My intuition is that questions that require reasoning always perform worse than direct retrieval questions, without exceptions. Especially when it's about negatives or when distractors are present. You're right though, intuition is not measuring, some relevant numbers would be nice to see.
ICL is a phenomenon separate from long-context performance degradation, they can coexist, similarly to how lost-in-the-middle affects the performance of examples in different positions just as fine.
Yeah ultimately it depends on the problem. Reading an article like this, it's easy to conclude that the context should always be reduced, all context relegated to a vector database[1], and retrieved on demand such that the context is as small as possible. Seeing it makes me want to refer to situations where conversely growing the context helps a lot to improve performance.
It really depends on the task, but I imagine most real world scenarios have a mixed bag of requirements, such that it's not a needle-in-a-haystack problem, but closer to ICL. Even memory retrieval (an example given in the post) can be tricky because you cannot always trust cosine similarity on short text snippets to cleanly map to relevant memories, and so you may end up omitting good data and including bad data (which heavily skews the LLM the wrong way).

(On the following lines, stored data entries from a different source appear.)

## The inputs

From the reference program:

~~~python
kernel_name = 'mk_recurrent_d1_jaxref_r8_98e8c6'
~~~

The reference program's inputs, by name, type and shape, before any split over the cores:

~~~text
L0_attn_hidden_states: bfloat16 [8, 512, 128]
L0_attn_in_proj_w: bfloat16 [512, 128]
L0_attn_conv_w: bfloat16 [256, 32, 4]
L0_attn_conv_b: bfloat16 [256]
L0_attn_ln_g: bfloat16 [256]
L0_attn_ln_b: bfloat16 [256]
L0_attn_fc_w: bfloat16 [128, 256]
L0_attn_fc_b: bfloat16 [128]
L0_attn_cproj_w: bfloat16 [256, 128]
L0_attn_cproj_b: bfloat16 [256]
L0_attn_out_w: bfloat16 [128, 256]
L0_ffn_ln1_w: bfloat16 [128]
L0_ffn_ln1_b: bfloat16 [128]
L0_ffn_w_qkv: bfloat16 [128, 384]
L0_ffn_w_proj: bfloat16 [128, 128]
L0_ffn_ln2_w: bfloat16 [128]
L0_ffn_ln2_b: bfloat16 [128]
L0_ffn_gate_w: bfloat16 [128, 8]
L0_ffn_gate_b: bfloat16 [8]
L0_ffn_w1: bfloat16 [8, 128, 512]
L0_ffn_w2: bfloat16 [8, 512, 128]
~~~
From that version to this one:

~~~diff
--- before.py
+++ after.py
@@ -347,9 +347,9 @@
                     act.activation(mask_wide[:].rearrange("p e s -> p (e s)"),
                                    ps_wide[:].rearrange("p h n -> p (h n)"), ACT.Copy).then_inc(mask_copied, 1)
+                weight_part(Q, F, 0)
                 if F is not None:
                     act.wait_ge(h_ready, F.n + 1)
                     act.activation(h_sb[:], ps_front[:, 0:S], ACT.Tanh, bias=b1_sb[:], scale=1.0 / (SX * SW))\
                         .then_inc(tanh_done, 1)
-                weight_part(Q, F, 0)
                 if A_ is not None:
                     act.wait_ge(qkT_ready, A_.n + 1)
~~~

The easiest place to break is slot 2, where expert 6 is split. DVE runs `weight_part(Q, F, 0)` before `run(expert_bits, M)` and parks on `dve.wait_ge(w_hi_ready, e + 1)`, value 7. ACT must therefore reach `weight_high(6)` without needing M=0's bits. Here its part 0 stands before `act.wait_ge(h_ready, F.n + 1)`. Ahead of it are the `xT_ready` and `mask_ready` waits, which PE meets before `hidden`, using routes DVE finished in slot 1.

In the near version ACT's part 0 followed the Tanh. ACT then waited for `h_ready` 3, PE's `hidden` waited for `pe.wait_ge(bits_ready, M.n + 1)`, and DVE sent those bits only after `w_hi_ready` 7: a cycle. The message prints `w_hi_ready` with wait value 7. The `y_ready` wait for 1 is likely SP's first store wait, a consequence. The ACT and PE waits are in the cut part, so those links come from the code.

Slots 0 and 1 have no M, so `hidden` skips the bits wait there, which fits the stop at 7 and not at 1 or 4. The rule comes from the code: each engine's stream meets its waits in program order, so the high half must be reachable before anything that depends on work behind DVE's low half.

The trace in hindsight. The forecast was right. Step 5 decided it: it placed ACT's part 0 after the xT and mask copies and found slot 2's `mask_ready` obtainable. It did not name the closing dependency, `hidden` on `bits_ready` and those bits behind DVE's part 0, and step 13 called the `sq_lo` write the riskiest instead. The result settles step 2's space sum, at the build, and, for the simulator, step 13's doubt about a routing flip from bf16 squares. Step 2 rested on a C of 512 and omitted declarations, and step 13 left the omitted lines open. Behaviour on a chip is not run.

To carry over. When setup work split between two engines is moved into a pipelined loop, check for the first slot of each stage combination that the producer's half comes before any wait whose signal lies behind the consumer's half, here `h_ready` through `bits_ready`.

[1]: Coincidentally what the post author is selling
I always disable reasoning when I can. It got over hyped because of deepseek when the short one sentence chain of thought most conversational models were trained to do seemed to be enough.
That's not what I mean. "Questions that require reasoning", i.e. indirect questions that require picking a fact in the context and processing it somehow, not necessarily related to reasoning chains models natively trained to do. Something GP is talking about.
Built-in reasoning chain certainly helps in long-context tasks, especially when it's largely trained to summarize the context and deconstruct the problem, like in Gemini 2.5 (you can easily jailbreak it to see the native reasoning chain that is normally hidden between system delimiters) and DeepSeek R1-0528, or when you're forcing it to summarize with a custom prompt/prefill. The article seems to agree.
ICL is a phenomenon separate from long-context performance degradation, they can coexist, similarly to how lost-in-the-middle affects the performance of examples in different positions just as fine.